Each line of the listing where "does" appears should be reported.
[[ GIVEN DATA, beginning ]]
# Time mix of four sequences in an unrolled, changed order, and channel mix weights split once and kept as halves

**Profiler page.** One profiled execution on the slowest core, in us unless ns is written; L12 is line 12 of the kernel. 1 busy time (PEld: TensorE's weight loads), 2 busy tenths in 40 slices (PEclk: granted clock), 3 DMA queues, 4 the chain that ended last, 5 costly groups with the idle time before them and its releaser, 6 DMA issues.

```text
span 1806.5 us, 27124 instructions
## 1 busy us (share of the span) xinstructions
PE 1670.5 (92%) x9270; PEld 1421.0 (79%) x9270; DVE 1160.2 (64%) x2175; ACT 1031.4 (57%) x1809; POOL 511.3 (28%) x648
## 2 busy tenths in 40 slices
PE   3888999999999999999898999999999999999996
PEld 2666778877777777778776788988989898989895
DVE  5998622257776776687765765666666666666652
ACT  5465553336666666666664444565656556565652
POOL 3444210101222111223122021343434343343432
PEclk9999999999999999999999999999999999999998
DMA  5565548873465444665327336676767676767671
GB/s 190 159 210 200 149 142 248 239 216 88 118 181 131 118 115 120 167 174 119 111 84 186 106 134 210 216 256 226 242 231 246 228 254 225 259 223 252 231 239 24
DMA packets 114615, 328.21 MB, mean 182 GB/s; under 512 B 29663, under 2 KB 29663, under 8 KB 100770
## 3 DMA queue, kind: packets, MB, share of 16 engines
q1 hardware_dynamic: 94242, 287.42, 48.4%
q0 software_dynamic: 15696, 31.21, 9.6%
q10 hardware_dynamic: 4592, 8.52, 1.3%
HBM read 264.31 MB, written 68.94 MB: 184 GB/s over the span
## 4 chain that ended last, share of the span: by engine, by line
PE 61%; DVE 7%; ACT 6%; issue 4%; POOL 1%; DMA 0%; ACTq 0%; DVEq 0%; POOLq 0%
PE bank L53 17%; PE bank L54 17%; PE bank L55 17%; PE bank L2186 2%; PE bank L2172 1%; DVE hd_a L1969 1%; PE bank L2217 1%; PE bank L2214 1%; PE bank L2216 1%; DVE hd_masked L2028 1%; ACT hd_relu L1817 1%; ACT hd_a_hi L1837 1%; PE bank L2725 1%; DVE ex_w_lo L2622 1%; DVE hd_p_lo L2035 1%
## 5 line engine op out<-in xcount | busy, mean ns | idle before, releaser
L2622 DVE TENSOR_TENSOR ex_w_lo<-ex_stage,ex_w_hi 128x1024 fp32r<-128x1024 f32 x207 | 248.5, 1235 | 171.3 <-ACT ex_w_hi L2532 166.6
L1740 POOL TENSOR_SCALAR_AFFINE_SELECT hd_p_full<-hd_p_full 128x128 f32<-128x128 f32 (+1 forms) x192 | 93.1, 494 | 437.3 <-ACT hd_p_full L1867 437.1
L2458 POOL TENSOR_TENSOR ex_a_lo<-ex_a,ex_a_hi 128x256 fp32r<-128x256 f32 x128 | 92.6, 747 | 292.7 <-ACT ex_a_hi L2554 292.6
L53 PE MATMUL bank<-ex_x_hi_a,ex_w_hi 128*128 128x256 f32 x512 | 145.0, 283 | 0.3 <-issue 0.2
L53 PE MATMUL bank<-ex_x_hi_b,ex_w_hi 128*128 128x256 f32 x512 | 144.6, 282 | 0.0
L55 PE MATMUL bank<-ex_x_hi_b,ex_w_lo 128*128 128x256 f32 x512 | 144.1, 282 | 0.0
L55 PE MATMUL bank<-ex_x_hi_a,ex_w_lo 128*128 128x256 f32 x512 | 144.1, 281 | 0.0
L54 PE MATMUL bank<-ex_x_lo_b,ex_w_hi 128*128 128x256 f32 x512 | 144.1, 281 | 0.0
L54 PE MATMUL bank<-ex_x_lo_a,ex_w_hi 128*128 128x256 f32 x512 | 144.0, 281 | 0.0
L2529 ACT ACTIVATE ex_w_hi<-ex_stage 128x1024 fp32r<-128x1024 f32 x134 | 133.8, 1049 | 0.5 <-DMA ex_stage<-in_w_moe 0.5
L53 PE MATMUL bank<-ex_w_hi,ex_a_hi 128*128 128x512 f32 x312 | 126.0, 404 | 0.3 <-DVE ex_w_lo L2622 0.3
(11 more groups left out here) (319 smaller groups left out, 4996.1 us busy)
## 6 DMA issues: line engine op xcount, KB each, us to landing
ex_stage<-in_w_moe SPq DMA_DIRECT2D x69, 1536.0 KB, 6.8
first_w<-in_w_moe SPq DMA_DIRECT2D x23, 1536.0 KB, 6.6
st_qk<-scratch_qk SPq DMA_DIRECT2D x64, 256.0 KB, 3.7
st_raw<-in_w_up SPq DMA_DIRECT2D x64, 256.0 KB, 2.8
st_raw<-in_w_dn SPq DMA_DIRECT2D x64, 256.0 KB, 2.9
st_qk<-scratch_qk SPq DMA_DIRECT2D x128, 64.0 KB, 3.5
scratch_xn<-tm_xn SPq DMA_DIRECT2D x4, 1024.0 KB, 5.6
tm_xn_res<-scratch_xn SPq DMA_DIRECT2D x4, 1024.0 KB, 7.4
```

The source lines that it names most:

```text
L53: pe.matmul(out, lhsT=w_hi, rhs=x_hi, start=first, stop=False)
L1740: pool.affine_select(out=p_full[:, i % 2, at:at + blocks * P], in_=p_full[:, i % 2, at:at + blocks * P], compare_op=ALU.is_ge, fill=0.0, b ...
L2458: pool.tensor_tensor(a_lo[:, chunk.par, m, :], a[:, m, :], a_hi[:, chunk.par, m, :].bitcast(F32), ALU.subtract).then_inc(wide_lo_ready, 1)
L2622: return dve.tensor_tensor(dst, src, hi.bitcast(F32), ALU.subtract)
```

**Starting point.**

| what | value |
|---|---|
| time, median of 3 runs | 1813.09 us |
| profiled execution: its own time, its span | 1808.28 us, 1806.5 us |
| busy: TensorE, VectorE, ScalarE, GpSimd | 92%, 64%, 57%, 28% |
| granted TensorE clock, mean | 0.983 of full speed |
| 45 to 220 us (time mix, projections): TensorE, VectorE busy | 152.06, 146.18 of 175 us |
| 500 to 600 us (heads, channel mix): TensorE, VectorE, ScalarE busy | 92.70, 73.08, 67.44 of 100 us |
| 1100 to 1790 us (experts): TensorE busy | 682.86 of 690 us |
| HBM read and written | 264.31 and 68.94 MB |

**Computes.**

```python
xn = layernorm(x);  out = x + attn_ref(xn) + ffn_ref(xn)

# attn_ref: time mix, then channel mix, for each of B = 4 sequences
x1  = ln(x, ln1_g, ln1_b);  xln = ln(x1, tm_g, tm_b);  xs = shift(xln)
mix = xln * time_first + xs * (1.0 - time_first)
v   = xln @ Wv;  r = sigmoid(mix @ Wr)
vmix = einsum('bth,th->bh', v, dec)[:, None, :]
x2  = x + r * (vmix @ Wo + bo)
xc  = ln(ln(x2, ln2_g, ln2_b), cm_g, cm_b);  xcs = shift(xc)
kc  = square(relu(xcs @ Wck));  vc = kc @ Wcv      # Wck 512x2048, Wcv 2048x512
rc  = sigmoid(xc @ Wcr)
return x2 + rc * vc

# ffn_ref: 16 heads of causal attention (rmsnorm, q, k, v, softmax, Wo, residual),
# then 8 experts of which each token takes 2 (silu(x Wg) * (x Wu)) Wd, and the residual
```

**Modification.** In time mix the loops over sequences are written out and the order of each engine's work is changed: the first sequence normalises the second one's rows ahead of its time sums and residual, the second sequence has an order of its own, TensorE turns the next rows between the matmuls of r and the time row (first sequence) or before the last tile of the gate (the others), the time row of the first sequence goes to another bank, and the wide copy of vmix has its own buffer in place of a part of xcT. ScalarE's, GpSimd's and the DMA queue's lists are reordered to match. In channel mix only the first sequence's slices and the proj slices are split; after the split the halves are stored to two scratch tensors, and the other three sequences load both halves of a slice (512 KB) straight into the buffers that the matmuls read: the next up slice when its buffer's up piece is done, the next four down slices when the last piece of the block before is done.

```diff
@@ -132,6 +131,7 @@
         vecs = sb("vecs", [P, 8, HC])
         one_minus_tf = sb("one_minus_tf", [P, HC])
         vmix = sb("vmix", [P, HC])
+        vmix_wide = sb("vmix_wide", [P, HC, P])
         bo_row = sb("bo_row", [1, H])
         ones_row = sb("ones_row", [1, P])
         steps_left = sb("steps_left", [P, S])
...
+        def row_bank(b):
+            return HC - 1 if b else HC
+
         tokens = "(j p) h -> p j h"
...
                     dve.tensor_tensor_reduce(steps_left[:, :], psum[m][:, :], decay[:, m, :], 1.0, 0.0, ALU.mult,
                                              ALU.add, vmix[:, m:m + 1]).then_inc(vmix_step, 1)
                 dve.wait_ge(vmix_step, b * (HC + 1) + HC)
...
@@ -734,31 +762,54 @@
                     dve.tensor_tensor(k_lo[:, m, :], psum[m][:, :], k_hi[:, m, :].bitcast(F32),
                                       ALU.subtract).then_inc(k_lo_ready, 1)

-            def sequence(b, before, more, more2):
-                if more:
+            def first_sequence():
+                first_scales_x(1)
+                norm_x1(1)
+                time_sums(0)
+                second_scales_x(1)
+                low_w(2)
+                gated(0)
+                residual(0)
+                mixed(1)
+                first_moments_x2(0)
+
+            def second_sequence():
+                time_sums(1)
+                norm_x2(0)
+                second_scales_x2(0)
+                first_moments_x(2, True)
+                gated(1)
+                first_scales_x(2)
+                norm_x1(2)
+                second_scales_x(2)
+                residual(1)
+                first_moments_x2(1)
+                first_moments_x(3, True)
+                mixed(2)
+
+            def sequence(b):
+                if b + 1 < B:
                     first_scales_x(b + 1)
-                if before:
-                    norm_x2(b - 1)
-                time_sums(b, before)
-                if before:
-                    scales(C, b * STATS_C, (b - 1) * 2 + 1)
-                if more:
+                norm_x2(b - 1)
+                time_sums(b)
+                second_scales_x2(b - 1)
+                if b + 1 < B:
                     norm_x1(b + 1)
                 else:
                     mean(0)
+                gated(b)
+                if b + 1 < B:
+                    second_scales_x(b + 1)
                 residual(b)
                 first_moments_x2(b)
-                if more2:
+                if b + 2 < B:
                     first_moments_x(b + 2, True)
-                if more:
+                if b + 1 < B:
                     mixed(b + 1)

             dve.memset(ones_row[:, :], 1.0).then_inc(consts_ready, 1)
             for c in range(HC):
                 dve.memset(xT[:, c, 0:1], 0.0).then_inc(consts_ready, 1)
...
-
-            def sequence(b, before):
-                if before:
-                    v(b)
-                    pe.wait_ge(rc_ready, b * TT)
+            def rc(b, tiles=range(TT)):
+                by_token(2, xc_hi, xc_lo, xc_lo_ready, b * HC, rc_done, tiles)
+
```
[[ GIVEN DATA, end ]]
[[ GIVEN DATA, beginning ]]
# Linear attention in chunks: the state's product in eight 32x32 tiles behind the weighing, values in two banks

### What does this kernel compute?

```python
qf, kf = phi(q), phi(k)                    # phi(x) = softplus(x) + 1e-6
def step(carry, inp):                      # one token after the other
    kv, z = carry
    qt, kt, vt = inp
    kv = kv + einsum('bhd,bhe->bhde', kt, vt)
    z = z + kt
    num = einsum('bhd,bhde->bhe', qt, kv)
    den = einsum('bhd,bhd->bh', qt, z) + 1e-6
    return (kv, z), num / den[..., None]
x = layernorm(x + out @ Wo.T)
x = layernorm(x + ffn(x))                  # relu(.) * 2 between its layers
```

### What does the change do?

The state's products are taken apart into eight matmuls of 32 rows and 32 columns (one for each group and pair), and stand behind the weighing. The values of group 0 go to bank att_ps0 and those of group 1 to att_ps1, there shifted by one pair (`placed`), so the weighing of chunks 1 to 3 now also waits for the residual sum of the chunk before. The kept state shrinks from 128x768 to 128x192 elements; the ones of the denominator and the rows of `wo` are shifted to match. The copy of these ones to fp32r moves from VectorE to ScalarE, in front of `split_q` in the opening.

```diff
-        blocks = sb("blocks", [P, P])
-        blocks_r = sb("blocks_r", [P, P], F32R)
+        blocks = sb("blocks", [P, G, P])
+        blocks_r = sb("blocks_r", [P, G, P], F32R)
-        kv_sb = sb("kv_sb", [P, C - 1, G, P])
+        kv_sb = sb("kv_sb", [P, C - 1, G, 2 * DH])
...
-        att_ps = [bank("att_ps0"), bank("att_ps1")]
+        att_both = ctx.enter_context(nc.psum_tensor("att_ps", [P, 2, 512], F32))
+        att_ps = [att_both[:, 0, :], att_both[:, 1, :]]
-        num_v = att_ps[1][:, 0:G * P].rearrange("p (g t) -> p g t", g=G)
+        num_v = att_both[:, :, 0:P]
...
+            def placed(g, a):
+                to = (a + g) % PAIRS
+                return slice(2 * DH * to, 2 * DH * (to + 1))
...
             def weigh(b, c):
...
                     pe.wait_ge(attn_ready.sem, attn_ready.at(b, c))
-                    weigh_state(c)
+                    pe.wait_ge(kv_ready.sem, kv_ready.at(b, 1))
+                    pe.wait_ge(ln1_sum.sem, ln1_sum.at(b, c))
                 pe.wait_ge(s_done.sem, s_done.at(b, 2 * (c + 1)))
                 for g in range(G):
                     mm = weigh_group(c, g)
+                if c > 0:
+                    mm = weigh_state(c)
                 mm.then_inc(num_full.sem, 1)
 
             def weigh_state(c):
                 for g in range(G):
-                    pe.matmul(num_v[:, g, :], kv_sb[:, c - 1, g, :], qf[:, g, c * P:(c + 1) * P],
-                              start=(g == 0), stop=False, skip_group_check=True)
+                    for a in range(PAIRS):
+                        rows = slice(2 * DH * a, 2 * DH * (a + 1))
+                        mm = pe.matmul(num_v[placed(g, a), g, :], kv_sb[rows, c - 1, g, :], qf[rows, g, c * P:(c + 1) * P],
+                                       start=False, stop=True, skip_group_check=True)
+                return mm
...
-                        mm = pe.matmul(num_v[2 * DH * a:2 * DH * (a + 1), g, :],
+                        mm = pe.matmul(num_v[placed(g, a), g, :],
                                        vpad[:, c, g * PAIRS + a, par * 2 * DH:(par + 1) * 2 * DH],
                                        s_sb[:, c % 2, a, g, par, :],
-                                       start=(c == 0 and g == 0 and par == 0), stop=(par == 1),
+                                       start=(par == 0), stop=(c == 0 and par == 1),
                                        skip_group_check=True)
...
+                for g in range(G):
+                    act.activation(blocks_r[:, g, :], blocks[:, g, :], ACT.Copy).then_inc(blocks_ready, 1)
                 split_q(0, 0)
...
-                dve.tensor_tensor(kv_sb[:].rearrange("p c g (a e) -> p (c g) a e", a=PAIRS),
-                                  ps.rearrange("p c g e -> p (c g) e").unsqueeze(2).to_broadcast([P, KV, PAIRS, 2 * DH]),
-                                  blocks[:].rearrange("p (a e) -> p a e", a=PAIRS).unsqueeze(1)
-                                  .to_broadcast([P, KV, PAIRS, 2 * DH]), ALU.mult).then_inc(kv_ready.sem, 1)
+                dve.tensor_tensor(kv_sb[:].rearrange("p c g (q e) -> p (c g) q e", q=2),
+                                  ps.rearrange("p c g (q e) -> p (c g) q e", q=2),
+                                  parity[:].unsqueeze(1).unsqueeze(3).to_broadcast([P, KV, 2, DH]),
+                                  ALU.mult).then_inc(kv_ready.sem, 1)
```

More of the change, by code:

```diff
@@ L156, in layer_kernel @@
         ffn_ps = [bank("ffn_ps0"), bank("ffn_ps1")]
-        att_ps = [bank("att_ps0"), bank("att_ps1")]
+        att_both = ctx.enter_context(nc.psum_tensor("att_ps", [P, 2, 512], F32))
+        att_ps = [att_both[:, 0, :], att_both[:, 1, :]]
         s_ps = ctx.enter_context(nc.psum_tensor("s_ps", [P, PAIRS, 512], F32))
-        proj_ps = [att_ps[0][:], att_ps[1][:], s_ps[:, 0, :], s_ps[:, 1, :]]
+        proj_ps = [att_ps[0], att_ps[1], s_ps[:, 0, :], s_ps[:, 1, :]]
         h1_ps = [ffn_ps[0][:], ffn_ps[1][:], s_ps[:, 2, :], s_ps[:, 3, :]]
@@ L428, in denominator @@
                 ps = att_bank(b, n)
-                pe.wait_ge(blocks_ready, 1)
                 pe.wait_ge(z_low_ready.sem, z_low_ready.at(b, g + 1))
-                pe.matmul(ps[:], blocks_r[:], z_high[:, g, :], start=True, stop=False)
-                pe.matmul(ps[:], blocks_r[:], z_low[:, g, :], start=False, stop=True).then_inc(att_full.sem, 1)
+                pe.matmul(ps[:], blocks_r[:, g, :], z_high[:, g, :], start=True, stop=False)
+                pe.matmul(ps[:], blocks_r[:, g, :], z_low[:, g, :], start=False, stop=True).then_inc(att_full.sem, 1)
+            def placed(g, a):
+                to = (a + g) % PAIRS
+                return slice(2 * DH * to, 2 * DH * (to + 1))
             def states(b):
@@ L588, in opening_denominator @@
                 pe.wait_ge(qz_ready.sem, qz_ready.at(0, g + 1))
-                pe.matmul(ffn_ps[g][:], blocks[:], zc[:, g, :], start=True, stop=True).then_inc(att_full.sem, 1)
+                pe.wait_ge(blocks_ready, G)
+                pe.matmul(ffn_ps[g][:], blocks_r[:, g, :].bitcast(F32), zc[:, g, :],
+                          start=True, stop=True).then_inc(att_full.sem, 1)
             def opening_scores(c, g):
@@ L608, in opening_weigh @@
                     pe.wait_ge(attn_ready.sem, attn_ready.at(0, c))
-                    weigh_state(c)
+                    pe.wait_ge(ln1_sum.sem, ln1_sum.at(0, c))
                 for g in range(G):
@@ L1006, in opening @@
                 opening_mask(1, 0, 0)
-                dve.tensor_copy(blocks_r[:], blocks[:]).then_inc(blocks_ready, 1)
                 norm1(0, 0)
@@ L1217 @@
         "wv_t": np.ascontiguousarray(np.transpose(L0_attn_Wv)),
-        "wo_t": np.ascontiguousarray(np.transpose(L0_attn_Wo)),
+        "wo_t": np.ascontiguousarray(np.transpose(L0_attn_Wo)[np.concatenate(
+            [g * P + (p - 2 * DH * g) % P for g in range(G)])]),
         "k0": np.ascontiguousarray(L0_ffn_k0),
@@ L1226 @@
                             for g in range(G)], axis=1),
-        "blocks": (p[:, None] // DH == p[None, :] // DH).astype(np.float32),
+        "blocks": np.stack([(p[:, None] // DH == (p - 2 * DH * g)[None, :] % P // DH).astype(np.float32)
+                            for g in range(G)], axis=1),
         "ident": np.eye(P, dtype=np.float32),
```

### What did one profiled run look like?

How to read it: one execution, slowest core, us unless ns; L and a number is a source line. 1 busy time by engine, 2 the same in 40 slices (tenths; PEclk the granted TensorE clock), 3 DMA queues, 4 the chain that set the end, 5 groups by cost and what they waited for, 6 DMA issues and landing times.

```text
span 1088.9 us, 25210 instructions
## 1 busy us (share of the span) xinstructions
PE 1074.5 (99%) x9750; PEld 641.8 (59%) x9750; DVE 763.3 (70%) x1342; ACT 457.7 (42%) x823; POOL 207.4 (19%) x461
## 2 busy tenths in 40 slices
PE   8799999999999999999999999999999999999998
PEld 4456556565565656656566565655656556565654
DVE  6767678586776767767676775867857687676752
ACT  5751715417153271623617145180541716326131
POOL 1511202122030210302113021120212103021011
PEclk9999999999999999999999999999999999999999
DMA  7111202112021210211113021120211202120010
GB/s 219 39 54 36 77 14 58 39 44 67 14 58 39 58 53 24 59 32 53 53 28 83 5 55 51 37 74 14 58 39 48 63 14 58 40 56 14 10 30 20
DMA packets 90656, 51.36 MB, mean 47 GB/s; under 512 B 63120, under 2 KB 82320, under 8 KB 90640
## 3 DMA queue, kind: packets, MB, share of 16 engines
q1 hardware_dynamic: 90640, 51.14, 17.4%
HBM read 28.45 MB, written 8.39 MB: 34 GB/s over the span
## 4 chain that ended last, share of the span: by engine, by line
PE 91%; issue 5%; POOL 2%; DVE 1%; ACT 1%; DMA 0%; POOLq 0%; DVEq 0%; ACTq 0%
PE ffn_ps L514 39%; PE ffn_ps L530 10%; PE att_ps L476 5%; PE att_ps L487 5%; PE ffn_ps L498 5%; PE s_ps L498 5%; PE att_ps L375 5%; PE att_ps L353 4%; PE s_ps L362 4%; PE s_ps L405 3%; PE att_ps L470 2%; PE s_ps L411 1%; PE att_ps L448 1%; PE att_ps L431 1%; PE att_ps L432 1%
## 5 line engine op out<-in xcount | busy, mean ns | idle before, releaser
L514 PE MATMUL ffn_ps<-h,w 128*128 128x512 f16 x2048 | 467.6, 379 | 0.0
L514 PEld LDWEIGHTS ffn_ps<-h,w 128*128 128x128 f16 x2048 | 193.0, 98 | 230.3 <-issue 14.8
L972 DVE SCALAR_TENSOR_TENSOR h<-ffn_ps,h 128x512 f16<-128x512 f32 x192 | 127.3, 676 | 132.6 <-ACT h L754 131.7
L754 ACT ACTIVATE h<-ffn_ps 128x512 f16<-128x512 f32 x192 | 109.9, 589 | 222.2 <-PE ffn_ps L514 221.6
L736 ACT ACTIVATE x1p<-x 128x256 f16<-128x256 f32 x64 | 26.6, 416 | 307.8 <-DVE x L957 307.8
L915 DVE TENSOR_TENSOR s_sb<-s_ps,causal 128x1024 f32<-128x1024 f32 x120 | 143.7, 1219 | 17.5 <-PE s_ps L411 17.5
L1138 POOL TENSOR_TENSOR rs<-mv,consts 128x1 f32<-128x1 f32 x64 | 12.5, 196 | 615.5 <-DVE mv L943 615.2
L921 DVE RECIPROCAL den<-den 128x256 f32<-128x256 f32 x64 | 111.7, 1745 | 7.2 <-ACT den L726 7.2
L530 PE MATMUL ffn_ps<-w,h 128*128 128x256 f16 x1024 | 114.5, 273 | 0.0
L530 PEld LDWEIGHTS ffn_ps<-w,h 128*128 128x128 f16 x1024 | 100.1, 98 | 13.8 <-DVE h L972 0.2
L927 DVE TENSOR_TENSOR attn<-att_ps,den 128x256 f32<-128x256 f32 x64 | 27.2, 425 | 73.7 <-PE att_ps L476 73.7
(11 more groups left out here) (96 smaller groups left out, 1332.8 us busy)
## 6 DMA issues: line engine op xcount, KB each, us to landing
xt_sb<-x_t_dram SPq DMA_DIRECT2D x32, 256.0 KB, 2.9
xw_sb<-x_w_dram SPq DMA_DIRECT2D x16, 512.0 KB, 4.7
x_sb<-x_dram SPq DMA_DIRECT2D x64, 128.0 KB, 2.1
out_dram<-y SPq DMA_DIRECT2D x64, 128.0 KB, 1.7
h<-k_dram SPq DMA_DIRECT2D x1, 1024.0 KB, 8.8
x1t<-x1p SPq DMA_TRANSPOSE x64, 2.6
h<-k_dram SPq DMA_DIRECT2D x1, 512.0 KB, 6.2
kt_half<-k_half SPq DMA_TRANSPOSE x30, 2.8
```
[[ GIVEN DATA, end ]]
EXERCISE SOLUTION:
### What does this kernel compute?
### What does the change do?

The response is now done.